There were quite a few mammalian species in the Cretaceous. MOST of the trees in the Cretaceous would be very recognizable to us today.( not that a stroll in the woods would be quite as much fun as it is today) Cross sections of fossilized droppings ( coprolites)show quite a bit of plant matter from conifers and other trees.

http://www.enchantedlearning.com/subjects/dinosaurs/mesozoic/cretaceous/
Quote

OTHER ANIMALS AND PLANTS IN THE CRETACEOUS
The first placental mammals appeared at the beginning of the Cretaceous. The Cretaceous saw the rise and extinction of the toothed birds, Hesperornis and Ichthyornis. The earliest fossils of birds resembling loons, grebes, cormorants, pelicans, flamingos, ibises, rails, and sandpipers were from the Cretaceous.

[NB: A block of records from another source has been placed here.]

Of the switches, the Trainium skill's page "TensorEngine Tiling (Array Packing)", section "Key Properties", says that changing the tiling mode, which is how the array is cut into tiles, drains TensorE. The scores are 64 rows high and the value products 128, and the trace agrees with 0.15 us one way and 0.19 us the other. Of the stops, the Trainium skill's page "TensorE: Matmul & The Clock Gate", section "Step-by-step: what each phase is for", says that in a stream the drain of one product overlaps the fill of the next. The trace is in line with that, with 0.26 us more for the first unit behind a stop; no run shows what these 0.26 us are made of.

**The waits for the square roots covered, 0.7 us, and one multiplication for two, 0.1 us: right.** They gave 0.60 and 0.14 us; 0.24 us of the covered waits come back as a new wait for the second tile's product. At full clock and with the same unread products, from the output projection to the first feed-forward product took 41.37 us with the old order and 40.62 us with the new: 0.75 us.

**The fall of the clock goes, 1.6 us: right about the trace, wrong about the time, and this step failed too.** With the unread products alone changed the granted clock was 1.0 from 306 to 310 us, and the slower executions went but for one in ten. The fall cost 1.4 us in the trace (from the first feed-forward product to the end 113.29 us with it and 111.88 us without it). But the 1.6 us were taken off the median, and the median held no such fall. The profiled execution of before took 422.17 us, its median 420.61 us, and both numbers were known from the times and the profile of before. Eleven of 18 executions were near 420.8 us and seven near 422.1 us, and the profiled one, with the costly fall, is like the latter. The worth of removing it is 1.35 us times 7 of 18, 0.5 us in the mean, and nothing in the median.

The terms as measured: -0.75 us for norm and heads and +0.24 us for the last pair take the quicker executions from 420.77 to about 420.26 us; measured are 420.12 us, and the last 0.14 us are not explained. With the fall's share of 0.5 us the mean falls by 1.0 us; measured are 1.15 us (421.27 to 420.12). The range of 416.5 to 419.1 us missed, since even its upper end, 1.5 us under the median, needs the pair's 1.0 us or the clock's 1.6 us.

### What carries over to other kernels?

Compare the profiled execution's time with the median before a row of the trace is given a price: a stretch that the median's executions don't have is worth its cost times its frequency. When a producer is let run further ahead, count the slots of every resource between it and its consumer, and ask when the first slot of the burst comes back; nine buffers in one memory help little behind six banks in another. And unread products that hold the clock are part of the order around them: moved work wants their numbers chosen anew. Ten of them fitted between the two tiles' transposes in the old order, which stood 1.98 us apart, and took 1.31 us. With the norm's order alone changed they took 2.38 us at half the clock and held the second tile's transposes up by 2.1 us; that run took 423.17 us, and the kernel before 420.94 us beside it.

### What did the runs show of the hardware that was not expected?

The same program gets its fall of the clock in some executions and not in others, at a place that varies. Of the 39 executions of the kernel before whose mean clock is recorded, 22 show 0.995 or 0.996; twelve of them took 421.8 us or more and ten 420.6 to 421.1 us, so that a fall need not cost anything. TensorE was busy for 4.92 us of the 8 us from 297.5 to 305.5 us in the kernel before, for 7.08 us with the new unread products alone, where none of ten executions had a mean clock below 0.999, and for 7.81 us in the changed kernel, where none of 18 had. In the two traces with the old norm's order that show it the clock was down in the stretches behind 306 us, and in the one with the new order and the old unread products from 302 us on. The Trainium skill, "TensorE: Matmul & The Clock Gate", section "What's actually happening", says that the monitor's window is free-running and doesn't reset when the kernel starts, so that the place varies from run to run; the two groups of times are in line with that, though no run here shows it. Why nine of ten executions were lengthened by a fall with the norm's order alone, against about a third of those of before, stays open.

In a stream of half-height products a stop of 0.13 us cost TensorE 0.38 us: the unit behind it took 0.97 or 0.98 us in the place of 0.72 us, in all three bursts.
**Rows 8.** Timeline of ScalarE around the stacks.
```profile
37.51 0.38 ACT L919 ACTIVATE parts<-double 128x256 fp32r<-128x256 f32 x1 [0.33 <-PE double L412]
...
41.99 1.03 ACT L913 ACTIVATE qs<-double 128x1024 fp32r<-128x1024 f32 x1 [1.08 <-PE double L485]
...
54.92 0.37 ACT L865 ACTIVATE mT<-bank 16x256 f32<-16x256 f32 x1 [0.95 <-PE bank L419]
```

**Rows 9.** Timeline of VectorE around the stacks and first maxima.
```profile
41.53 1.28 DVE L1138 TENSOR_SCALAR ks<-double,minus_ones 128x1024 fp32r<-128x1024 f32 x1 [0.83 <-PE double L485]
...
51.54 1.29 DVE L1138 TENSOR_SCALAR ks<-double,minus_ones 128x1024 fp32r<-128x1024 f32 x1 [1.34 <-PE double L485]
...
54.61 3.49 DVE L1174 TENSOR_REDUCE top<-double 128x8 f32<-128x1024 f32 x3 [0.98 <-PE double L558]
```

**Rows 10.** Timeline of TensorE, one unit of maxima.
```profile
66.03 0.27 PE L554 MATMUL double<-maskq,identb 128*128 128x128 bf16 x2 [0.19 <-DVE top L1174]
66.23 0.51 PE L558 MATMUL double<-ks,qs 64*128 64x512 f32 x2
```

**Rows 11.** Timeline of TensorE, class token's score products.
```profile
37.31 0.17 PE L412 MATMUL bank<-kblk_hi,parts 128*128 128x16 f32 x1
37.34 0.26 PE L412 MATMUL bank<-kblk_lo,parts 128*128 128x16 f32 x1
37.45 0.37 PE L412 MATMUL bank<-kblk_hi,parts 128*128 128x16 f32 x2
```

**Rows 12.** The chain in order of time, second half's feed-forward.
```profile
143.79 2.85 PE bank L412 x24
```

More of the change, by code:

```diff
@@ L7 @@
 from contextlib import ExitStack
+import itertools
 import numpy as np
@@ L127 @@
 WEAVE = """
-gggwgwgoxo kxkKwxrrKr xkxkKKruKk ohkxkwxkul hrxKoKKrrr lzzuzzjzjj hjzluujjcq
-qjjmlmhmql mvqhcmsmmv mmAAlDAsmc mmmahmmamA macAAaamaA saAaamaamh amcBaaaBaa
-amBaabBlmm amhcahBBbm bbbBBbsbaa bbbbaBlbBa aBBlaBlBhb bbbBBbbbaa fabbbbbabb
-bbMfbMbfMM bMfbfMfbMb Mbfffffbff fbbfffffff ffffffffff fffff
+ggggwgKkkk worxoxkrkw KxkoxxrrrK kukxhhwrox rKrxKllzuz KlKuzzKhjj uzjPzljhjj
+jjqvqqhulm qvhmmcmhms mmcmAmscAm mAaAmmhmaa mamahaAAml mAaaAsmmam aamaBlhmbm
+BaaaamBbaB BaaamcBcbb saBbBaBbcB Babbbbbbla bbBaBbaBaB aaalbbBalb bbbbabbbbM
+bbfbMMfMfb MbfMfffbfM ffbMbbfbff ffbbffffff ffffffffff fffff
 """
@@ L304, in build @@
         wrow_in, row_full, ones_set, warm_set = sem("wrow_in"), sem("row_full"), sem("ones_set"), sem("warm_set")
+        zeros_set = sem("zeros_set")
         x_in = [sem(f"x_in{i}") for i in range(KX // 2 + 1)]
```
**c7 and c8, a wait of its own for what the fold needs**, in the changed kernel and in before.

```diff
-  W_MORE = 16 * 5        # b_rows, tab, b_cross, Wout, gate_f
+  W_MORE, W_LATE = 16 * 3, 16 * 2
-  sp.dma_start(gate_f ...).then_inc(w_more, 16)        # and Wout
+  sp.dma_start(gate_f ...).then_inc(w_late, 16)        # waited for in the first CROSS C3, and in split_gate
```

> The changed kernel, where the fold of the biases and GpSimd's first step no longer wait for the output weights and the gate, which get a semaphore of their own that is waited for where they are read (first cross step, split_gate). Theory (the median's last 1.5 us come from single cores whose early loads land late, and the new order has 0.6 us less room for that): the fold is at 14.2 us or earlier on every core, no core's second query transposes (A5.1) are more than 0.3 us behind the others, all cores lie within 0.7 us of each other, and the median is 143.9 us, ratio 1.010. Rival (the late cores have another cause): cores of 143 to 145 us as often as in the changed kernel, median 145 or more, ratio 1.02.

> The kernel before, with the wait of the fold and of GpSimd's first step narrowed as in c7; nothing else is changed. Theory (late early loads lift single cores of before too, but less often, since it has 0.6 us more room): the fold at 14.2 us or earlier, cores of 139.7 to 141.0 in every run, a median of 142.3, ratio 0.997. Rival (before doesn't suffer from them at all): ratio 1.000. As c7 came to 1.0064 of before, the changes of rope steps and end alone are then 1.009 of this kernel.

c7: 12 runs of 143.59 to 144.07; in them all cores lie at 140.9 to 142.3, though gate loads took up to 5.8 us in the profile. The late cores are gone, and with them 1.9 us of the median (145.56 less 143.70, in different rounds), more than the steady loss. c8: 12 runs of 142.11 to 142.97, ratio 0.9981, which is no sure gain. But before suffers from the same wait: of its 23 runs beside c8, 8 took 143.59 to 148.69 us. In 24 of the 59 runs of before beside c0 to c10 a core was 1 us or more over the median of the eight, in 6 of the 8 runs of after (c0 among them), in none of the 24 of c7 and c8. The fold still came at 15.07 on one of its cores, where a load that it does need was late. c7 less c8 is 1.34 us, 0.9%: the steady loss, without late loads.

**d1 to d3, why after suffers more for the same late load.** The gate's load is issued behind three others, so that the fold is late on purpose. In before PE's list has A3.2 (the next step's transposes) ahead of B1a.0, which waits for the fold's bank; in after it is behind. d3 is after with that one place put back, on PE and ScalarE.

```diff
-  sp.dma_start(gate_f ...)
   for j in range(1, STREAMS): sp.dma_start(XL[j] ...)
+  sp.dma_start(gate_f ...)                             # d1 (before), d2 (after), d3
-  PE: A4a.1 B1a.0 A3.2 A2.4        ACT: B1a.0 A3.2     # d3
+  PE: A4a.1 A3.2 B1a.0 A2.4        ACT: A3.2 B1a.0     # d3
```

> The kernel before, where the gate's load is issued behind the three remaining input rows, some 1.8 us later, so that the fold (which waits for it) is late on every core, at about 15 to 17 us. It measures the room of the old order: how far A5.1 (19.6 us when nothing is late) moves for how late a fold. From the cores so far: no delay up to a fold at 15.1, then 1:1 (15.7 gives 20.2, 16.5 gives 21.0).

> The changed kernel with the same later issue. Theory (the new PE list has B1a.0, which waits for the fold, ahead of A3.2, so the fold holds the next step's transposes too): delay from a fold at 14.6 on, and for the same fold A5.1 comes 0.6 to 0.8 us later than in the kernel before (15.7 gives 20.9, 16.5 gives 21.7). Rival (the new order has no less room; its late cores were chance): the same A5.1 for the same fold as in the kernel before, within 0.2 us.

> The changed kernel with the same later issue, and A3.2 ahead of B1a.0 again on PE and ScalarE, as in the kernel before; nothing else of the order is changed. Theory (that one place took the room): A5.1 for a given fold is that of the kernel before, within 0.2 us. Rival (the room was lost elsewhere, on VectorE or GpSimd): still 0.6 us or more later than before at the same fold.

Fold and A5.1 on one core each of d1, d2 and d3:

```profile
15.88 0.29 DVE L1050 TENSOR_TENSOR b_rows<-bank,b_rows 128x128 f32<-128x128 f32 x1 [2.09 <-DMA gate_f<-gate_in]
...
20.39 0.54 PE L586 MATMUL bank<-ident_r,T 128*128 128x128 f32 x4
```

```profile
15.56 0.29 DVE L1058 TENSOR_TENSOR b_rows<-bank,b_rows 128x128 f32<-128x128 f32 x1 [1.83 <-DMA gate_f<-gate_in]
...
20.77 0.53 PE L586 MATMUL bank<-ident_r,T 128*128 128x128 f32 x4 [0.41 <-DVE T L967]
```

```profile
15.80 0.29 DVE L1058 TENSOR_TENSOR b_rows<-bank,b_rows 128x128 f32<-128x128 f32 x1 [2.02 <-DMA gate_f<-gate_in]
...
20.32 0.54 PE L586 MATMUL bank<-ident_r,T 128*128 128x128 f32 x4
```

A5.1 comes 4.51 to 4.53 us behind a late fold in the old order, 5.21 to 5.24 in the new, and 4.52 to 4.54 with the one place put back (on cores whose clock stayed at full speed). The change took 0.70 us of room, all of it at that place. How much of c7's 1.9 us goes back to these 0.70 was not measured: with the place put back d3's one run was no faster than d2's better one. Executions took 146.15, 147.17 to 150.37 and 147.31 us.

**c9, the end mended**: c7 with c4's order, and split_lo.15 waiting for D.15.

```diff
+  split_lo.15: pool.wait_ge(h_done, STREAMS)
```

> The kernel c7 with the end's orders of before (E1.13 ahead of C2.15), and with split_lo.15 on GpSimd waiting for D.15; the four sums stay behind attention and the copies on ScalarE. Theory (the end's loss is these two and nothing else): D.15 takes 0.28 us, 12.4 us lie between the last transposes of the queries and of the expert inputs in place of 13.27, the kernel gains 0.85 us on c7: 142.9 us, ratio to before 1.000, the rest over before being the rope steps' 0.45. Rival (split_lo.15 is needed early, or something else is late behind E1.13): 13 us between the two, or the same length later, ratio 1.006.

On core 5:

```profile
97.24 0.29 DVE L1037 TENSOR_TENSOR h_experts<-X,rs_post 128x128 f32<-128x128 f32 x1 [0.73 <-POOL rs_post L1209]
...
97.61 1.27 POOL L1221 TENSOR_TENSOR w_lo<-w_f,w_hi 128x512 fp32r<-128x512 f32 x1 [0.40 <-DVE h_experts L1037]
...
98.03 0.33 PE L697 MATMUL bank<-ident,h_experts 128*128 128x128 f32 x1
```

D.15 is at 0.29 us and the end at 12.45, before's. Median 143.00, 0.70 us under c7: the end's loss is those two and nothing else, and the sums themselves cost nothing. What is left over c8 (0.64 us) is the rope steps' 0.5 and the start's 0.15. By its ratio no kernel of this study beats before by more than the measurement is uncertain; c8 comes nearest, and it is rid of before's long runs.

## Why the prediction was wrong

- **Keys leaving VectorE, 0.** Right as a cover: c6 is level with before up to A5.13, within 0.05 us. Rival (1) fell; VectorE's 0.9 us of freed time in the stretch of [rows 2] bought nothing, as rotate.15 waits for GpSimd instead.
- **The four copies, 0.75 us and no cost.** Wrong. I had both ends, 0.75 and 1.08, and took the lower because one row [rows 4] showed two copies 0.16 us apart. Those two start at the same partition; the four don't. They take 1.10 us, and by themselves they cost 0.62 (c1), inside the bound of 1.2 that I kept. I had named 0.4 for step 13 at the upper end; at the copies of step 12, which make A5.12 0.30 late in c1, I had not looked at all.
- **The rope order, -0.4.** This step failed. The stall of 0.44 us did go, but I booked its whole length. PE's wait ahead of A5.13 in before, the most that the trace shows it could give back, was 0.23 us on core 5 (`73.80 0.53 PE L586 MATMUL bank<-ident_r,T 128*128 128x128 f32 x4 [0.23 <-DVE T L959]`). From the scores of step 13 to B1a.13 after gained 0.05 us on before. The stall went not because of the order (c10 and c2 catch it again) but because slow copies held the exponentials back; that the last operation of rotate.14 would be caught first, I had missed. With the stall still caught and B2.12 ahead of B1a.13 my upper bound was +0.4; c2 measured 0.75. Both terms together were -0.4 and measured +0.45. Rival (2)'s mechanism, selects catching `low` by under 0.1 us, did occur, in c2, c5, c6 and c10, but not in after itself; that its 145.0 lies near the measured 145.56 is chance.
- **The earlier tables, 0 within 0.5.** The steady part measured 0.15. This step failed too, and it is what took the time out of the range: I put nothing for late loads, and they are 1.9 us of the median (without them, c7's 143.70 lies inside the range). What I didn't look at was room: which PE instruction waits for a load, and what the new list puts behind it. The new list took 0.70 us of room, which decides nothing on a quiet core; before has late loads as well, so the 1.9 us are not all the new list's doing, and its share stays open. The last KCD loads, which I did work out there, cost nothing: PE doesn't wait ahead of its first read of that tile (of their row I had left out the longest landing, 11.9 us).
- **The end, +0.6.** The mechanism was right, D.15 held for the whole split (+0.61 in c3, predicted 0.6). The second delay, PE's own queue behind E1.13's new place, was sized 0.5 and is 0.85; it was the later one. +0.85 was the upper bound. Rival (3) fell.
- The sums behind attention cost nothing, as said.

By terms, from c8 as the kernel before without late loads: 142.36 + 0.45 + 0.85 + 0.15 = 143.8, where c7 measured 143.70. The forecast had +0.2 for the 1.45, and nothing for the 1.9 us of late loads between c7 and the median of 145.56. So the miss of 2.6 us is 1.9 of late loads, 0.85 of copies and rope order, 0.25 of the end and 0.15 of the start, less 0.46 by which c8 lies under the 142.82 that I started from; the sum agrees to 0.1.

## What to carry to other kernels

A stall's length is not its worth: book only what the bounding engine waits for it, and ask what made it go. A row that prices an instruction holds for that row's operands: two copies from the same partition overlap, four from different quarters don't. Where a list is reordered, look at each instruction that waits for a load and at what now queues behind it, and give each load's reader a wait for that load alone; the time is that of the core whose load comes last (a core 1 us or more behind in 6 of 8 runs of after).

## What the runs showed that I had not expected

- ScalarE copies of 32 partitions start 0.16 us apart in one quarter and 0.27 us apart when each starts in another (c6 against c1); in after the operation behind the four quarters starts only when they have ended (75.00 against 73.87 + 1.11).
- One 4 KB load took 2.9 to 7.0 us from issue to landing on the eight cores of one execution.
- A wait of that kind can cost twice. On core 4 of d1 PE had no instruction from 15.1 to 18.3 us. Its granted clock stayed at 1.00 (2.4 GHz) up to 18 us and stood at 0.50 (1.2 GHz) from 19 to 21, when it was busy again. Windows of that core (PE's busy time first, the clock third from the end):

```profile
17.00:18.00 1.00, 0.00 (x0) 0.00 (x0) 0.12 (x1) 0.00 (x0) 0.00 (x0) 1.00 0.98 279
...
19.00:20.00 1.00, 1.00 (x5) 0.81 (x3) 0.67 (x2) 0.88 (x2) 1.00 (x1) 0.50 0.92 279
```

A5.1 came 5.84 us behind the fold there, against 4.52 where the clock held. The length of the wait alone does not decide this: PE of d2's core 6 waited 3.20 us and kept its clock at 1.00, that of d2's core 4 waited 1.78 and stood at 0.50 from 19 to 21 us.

During the Cretaceous, primitive flowering plants (anthophytes, also called angiosperms) continued to develop (they evolved about 140 million years ago, during the late Jurassic period). Flowering plants (like magnolia, ficus, credneria, sassafras, viburnum) quickly outnumbered the other plants (mostly ferns , horsetails, trees (like conifers and gingkos), and cycads ), changing the environment tremendously.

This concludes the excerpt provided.